Java API for RESTful Web Services specification is in final state, JAX-RS is an annotation-based API for implementing RESTful web services, based on HTTP. In addition to the Sun-provided reference implementation, Jersey, other implementations are available (in various stages of completion): as part of the popular Restlet framework, the JBoss RESTeasy project , and as part of the Apache CXF web services stack.
Rest vs SOAP:
Representation
A REST-style web service might be every bit as subtle and complicated as a SOAP-based service. The RESTful approach tries to simplify matters by taking what HTTP, with its MIME type system, already offers: built-in CRUD operations, uniformly identifiable resources, and typed representations that can capture a resource's state. The key to the REST methodology is to write Web services using a representation that is already well known and widely used: the URI.
Complexity
REST as a design philosophy tries to isolate application complexity at the endpoints, that is, at the client and at the service. A service may require lots of logic and computation to maintain resources and to generate adequate representation of resources—for instance, large and subtly formatted XML documents—and a client may require significant XML processing to extract the desired information from the XML representations transferred from the service to the client.
Bandwidth
RESTful approach keeps the complexity out of the transport level, as a resource representation is transferred to the client as the body of an HTTP response message. By contrast, a SOAP-based service inevitably complicates the transport level because a SOAP message is encapsulated as the body of a transport message; for instance, an HTTP or SMTP message. SOAP requires messages within messages, whereas REST does not.
Performance
SOAP uses XML generally bloats your messages quite a bit.
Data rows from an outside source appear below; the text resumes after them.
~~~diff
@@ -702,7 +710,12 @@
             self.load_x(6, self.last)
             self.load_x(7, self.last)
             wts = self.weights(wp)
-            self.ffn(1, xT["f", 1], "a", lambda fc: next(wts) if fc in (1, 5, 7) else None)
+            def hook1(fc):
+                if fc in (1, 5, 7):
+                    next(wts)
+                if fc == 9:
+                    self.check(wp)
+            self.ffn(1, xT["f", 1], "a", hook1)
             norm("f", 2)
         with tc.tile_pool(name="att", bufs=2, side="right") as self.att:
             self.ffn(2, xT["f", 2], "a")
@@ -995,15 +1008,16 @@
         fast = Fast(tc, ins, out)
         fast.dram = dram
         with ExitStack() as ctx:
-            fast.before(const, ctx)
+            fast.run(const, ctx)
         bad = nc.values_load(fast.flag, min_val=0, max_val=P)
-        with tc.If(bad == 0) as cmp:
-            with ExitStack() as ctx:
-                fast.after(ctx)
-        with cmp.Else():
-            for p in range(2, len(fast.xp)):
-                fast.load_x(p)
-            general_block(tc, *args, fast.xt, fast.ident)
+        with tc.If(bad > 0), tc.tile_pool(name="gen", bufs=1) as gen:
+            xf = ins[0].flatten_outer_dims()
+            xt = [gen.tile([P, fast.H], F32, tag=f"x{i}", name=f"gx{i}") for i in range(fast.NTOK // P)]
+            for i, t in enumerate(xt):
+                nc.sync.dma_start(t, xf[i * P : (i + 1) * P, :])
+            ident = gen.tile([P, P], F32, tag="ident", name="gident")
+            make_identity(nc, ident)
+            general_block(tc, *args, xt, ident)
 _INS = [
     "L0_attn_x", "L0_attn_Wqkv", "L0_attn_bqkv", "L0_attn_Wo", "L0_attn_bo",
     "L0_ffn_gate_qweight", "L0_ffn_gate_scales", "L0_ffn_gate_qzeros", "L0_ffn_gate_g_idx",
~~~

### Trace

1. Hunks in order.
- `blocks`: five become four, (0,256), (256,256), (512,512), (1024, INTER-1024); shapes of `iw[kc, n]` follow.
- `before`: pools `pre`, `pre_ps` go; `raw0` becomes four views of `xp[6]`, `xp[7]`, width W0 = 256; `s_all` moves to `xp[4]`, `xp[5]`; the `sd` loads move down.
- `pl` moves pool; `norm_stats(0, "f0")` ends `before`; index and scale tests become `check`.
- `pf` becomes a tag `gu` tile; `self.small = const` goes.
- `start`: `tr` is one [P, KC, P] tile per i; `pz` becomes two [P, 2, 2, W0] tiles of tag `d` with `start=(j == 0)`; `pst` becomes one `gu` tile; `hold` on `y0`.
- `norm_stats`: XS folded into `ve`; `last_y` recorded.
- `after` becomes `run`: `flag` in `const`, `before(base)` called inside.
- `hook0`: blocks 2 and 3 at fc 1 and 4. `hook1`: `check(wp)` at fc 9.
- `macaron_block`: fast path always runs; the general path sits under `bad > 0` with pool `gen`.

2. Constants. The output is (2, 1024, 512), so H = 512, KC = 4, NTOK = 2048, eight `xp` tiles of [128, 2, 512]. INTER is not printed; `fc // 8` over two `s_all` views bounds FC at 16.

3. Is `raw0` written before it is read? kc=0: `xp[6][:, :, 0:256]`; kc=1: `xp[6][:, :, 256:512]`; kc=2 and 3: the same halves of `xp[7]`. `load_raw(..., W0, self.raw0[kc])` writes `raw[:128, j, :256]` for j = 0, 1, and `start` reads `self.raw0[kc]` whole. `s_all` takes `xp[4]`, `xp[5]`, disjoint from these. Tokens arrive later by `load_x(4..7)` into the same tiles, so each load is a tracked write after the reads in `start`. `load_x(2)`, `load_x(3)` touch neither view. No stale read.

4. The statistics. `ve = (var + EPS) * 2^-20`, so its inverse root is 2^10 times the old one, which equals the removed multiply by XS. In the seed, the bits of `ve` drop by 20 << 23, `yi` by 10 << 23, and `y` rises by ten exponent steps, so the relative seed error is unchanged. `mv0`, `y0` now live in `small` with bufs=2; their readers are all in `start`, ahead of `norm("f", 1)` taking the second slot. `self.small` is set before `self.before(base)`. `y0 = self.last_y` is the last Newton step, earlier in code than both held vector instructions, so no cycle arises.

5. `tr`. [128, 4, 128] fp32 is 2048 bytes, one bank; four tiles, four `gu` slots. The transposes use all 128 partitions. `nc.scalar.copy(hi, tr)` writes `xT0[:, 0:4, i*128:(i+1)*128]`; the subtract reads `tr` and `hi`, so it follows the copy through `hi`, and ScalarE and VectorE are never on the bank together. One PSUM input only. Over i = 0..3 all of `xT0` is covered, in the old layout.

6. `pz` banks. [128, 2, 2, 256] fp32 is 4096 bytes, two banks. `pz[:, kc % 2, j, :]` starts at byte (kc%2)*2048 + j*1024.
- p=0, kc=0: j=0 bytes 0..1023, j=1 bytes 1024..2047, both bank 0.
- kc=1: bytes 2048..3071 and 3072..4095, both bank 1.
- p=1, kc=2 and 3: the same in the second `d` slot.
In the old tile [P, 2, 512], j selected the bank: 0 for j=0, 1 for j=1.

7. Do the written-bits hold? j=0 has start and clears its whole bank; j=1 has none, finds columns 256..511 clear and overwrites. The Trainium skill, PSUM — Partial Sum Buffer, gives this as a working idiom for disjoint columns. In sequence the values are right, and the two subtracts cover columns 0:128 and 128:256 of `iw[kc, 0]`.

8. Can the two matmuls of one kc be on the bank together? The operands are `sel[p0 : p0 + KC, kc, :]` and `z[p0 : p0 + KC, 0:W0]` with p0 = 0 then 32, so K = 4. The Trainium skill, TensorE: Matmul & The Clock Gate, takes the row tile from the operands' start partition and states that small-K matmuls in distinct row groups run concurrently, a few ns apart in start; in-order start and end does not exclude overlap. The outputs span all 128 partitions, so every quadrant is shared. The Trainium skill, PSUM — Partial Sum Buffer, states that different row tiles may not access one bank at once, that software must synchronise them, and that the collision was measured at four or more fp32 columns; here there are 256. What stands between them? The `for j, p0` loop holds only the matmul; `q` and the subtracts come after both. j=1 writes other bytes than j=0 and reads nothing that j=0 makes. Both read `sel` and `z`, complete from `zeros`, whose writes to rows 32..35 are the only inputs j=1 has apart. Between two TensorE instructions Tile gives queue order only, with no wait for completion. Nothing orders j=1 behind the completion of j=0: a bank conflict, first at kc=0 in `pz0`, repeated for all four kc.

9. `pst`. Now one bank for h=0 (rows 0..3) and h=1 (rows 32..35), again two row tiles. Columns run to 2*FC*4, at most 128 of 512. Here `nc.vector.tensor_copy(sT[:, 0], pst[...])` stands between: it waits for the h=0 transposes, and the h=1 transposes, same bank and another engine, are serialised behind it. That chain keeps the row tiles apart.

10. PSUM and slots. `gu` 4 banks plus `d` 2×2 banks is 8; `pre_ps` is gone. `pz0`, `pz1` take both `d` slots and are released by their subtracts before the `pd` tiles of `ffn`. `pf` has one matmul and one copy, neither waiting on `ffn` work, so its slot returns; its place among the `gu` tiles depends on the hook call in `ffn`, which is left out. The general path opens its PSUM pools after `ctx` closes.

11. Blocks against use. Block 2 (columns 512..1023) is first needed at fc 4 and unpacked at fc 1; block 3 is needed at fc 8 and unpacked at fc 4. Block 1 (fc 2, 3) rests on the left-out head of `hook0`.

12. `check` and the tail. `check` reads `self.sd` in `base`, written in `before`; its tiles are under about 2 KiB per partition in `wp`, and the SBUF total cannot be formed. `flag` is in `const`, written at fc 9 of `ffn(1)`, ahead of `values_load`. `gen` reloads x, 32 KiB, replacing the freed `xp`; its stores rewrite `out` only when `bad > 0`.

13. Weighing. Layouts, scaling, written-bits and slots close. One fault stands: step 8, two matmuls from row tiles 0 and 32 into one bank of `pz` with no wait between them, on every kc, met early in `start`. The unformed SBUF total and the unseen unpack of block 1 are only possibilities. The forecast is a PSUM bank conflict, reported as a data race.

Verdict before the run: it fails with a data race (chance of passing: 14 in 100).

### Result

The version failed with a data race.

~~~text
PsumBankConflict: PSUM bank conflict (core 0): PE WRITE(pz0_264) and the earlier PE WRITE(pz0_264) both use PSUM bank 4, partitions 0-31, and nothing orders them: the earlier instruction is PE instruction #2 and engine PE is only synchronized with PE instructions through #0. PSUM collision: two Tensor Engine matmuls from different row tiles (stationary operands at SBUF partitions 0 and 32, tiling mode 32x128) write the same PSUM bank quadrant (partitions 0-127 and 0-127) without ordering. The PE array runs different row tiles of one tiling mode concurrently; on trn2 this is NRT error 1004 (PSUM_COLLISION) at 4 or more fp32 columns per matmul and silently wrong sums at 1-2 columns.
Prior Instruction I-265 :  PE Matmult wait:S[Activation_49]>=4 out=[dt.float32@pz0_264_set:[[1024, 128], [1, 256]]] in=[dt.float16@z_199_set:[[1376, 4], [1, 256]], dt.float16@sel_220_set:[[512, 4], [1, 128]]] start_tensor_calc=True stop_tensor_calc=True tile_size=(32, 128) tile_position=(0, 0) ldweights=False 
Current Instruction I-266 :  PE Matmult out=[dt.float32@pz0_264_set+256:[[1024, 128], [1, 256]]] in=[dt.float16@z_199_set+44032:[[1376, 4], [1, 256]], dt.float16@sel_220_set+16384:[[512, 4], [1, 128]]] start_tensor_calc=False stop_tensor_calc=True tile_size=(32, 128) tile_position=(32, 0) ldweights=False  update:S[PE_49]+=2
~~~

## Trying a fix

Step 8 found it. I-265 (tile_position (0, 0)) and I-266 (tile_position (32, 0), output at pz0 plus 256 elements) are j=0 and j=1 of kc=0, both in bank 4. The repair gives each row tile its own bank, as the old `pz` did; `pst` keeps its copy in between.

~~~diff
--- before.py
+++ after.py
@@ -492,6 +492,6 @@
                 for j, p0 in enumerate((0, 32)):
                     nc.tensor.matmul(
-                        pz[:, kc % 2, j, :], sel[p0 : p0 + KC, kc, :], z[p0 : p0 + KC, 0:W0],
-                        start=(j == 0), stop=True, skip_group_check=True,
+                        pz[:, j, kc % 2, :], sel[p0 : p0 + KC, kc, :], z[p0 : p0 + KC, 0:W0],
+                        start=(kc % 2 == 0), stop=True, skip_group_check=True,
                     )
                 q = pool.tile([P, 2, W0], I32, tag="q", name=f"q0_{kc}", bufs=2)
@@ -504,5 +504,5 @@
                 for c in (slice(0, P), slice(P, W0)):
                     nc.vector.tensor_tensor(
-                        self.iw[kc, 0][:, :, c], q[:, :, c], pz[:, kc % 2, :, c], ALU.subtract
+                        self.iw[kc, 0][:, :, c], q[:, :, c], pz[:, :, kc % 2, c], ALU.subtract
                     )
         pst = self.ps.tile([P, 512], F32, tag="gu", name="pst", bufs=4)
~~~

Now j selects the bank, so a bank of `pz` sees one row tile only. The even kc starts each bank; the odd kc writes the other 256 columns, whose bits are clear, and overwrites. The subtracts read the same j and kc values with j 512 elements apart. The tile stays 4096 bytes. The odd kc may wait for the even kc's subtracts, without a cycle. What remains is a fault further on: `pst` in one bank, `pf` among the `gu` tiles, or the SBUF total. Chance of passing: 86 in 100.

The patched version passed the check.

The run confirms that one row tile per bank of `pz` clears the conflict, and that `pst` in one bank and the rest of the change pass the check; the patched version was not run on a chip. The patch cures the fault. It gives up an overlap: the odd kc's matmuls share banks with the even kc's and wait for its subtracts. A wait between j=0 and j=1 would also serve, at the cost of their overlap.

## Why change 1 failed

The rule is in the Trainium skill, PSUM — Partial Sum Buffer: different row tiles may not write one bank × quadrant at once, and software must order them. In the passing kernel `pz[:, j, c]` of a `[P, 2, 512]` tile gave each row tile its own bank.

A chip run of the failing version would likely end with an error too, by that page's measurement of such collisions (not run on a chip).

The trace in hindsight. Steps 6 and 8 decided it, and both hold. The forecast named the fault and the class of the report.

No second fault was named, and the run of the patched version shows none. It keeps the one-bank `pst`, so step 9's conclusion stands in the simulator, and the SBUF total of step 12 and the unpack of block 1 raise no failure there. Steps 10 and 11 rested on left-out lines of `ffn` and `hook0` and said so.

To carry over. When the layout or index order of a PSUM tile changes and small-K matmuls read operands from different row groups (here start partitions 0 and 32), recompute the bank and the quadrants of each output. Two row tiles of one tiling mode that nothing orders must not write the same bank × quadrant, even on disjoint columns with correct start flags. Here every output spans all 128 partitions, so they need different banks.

Something like POX or JSON would be more compact and maybe faster to serialize / deserialize.
Payloads of SOAP are significantly larger which are slower to assemble, transport, parse, validate and process.
Security
A typical SOAP request will use POST to communicate with a given service. And without looking into the SOAP envelope, there's no way to know whether that request simply wants to query data or delete entire tables from the database
As for authentication and authorization, SOAP places the burden in the hands of the application developer. The REST methodology instead takes into account the fact that Web servers already have support for these tasks.
Domain Design
SOAP services defined in Web Services Description Language (WSDL) emphasize contracts and actions. In contrast, REST focuses on direct addressing and manipulation of resources, which is more compatible with the domain-driven approach.
Defects
l There is less definition of interface, especially the method interface
l Hard to make strongly typed objects to work with it in server side code
l Only works over HTTP, but SOAP can work on HTTP, FTP, MIME, JMS, SMTP and etc
l Calls to REST are restricted by HTTP Verbs (GET, POST, PUT, DELETE.. etc)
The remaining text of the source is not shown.